Rhett and Scarlett are just a couple of dysfunctional people obsessed with each other :-) if I remember correctly, but I haven't seen that movie since I was a young teenager, so I could be wrong.

And as far as there not being a clear dividing line when chemistry and infatuation turns to love, I disagree, and I can tell you exactly when it happened for me the times it did. So there! :-P

Anyway, you guys are giving me way too many movies to have to go back and watch.

Anonymous said...

Exactly right on Casablanca. Rick and Ilsa were together for some time in Paris before she disappeared on him when the Germans invaded, then there was an intervening period of a couple of years before she suddenly pops up alive in Casablanca. And his interactions with Sam show that he's been thinking about her a whole lot for a very long time (and she tells him the same). So the love has definitely grown over several years. It's not some four day infatuation even if started as an infatuation years before in Paris.

It's your requirement for love growing slowly over time that cuts out so many other films. I think it's just hard to show that in a two hour movie in a way that makes much narrative sense, while still leaving you with a story in some sort of motion. I mean, you can do it in a mini-series, but in just two hours???

Casablanca probably did that the only way, in flashbacks. And even then it's hard to use them well without grinding the narrative to a screeching halt, thus no longer leaving a good movie.

Craig H said...

I'd analogize between Victor Lazlo (Paul Henried) and Kenneth Bradley (Richard Denning) and cry great steaming piles of hypocrisy on this particular comment thread... ;-)

malevolent andrea said...

Luckily Mr Indemnity loaned me Casablanca today so I can watch it decide for myself :-) :-)
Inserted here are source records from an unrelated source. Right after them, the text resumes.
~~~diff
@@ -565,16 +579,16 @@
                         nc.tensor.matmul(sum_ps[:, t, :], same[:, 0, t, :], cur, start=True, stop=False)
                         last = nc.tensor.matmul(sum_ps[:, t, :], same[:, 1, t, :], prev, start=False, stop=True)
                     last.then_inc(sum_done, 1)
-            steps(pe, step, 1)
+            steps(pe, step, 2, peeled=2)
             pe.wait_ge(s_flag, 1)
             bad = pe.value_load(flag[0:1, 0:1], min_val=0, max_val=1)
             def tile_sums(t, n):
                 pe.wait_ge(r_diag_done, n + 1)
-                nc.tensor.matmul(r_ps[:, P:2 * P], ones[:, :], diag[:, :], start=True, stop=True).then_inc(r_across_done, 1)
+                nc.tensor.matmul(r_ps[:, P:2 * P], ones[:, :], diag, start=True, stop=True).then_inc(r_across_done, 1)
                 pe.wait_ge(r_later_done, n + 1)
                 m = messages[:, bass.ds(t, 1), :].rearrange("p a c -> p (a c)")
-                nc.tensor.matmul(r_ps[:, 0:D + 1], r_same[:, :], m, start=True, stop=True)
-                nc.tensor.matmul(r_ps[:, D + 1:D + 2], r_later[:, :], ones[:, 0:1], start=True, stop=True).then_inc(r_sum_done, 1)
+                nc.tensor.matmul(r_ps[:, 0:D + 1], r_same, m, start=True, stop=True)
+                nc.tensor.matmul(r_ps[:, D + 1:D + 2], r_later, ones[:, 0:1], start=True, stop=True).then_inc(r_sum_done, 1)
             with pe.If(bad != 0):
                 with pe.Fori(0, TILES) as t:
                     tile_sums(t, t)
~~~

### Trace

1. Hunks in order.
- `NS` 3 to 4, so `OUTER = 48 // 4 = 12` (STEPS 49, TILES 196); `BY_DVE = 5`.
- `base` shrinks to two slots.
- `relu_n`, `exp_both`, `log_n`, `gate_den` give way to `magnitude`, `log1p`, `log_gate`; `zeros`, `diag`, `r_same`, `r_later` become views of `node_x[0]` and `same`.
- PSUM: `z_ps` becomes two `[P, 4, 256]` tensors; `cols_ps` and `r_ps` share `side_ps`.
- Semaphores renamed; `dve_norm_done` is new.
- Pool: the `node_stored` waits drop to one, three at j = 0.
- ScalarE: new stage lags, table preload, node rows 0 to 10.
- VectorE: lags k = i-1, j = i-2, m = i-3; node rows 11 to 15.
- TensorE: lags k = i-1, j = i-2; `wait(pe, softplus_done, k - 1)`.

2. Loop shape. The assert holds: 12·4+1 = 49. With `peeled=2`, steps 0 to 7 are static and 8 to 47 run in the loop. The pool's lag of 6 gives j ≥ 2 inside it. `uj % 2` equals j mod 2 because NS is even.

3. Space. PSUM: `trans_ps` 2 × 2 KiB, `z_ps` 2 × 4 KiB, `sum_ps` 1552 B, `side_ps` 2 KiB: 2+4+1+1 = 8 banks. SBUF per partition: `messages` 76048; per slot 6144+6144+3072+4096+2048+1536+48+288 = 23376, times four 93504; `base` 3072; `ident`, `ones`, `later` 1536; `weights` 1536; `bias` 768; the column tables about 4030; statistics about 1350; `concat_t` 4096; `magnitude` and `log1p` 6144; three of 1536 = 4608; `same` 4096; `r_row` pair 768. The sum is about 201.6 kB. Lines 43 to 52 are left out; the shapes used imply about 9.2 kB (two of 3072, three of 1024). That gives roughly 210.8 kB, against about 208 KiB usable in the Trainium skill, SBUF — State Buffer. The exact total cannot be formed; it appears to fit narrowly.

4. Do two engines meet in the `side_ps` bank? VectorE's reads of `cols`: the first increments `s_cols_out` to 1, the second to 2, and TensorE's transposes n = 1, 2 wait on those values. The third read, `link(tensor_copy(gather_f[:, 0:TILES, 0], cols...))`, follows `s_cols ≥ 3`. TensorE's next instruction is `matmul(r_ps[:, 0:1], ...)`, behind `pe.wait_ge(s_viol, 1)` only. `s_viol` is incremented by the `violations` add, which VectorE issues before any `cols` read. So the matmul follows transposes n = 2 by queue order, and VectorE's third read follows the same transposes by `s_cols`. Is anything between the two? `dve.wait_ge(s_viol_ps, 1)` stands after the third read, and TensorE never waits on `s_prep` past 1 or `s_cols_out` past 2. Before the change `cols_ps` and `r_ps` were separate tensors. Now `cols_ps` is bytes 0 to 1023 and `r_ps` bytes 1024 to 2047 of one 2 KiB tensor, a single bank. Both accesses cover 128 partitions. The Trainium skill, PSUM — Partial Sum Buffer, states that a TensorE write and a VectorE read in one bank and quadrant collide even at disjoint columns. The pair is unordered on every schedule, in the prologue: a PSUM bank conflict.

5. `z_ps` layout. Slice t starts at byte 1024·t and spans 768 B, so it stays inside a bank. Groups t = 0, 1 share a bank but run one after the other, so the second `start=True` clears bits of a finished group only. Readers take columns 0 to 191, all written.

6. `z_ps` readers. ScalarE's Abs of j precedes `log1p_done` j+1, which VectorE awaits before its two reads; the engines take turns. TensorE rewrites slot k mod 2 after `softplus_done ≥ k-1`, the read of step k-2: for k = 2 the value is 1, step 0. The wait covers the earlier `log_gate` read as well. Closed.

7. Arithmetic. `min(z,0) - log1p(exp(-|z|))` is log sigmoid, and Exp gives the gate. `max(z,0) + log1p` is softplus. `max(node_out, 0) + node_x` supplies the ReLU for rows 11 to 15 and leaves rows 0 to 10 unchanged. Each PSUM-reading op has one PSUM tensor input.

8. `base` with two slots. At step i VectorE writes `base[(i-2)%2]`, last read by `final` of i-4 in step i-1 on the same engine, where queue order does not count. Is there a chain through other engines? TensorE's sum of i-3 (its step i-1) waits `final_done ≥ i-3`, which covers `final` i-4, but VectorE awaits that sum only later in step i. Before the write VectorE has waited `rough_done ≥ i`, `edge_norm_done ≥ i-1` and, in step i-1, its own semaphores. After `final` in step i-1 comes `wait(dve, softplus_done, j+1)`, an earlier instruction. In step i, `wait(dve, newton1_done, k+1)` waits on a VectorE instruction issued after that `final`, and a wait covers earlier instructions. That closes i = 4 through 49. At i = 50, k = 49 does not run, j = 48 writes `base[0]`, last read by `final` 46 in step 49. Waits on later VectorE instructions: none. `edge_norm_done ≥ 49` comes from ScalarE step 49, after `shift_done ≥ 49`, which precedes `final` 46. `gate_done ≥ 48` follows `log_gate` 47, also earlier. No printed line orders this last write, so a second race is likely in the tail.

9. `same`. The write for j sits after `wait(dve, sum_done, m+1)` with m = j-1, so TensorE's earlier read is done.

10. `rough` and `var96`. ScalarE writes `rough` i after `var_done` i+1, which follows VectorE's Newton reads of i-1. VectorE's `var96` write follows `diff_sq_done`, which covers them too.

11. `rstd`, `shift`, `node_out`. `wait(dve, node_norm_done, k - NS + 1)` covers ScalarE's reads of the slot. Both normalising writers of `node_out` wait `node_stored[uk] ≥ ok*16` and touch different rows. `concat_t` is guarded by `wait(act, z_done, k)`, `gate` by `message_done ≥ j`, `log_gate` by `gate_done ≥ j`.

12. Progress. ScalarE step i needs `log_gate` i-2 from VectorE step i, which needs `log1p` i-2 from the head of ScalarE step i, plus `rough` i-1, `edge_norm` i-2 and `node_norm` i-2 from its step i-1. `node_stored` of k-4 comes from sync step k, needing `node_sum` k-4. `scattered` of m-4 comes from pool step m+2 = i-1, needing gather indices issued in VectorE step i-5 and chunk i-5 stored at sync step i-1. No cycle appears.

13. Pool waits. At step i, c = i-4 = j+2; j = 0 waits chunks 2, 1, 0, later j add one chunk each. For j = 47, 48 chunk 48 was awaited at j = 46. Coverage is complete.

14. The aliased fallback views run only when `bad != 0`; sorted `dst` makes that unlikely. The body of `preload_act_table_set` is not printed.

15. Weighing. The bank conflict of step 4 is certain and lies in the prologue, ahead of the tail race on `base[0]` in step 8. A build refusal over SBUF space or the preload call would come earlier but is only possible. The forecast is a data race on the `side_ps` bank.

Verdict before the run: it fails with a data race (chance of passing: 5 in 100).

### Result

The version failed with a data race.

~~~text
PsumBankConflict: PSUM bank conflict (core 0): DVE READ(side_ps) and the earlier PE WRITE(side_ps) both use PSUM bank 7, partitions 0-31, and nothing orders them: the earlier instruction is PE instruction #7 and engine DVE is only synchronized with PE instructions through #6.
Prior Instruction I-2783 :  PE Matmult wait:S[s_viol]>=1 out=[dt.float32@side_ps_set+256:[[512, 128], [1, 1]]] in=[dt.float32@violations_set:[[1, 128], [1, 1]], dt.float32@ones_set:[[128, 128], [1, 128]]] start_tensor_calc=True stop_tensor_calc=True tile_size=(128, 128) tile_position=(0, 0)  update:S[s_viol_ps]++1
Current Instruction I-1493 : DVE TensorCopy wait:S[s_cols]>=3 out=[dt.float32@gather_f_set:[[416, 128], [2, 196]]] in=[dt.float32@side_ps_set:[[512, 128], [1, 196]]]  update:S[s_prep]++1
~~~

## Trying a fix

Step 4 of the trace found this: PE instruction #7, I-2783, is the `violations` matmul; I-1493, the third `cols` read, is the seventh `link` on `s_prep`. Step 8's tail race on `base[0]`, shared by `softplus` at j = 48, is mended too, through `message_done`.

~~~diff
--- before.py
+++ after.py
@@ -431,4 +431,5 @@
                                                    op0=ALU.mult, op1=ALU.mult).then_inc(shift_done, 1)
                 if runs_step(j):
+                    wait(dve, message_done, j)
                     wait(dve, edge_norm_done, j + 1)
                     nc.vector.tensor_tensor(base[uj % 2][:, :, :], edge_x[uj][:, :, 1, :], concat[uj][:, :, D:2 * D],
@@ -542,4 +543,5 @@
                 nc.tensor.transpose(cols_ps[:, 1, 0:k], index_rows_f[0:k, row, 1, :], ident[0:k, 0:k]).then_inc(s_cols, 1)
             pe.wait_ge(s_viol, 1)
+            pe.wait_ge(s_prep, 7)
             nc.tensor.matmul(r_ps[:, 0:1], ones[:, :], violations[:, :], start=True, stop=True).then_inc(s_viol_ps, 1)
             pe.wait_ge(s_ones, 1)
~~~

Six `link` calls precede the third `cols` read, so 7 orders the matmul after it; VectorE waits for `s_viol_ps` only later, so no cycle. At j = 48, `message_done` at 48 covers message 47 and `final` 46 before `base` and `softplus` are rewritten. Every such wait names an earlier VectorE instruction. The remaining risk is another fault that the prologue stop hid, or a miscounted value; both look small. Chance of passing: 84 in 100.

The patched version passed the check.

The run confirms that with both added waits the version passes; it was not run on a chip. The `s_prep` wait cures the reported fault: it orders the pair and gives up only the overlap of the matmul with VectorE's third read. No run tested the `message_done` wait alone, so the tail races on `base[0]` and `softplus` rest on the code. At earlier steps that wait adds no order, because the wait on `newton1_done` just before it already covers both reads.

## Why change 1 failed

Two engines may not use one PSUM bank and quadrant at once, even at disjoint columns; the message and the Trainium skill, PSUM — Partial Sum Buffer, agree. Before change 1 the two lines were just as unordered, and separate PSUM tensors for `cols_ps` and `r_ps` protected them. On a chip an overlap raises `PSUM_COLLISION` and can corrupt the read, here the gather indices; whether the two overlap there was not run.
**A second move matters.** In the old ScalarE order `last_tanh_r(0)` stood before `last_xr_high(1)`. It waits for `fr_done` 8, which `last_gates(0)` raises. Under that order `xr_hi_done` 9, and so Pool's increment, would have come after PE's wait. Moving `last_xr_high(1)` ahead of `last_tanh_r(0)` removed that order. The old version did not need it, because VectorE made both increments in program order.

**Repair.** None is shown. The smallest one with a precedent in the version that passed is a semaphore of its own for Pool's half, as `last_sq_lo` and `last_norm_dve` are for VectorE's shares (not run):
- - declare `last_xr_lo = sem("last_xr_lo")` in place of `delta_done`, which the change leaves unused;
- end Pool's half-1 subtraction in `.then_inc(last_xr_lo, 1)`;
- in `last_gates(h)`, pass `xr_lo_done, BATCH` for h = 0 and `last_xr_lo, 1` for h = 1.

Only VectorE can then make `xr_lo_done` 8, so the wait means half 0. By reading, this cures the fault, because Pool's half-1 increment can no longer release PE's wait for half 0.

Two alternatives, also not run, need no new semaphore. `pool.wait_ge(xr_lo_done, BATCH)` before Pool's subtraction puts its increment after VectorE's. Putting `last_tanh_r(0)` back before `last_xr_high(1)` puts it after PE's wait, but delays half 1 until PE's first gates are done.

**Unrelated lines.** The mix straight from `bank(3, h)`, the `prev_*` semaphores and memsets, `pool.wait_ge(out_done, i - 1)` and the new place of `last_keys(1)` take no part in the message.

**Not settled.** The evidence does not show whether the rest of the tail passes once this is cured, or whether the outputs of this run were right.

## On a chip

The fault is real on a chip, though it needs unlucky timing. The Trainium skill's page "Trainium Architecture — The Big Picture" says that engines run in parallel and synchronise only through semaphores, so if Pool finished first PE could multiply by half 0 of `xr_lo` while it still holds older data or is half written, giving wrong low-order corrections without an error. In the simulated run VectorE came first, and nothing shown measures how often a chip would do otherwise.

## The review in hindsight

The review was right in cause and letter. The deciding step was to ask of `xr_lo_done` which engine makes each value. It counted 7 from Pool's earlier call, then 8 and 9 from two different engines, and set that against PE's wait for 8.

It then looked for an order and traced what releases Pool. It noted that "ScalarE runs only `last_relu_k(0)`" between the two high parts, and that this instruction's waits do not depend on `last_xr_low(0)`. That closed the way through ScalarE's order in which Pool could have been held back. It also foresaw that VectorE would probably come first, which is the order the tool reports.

(I guess this means I really do need to watch it, not just leave it in its case until I guiltily give it back 8 months from now when I'm cleaning and realize that *yet again* I've got 10 metric craploads of other people's belongings in my house.)

malevolent andrea said...

"watch it *and* decide for myself"

Honest to god, I only had one mimosa and one really gross pumpkin martini today. I should be able to form an actual coherent written sentence.

Craig H said...

My favorite romance in Casablanca is between Sascha (Leonid Kinskey) and Yvonne (Madeleine LeBeau). My favorite line, delivered by Sascha explaining why he's going to follow Rick's orders and not going to pour her another drink like she's asked: "Yvonne, I love you, but he pays me".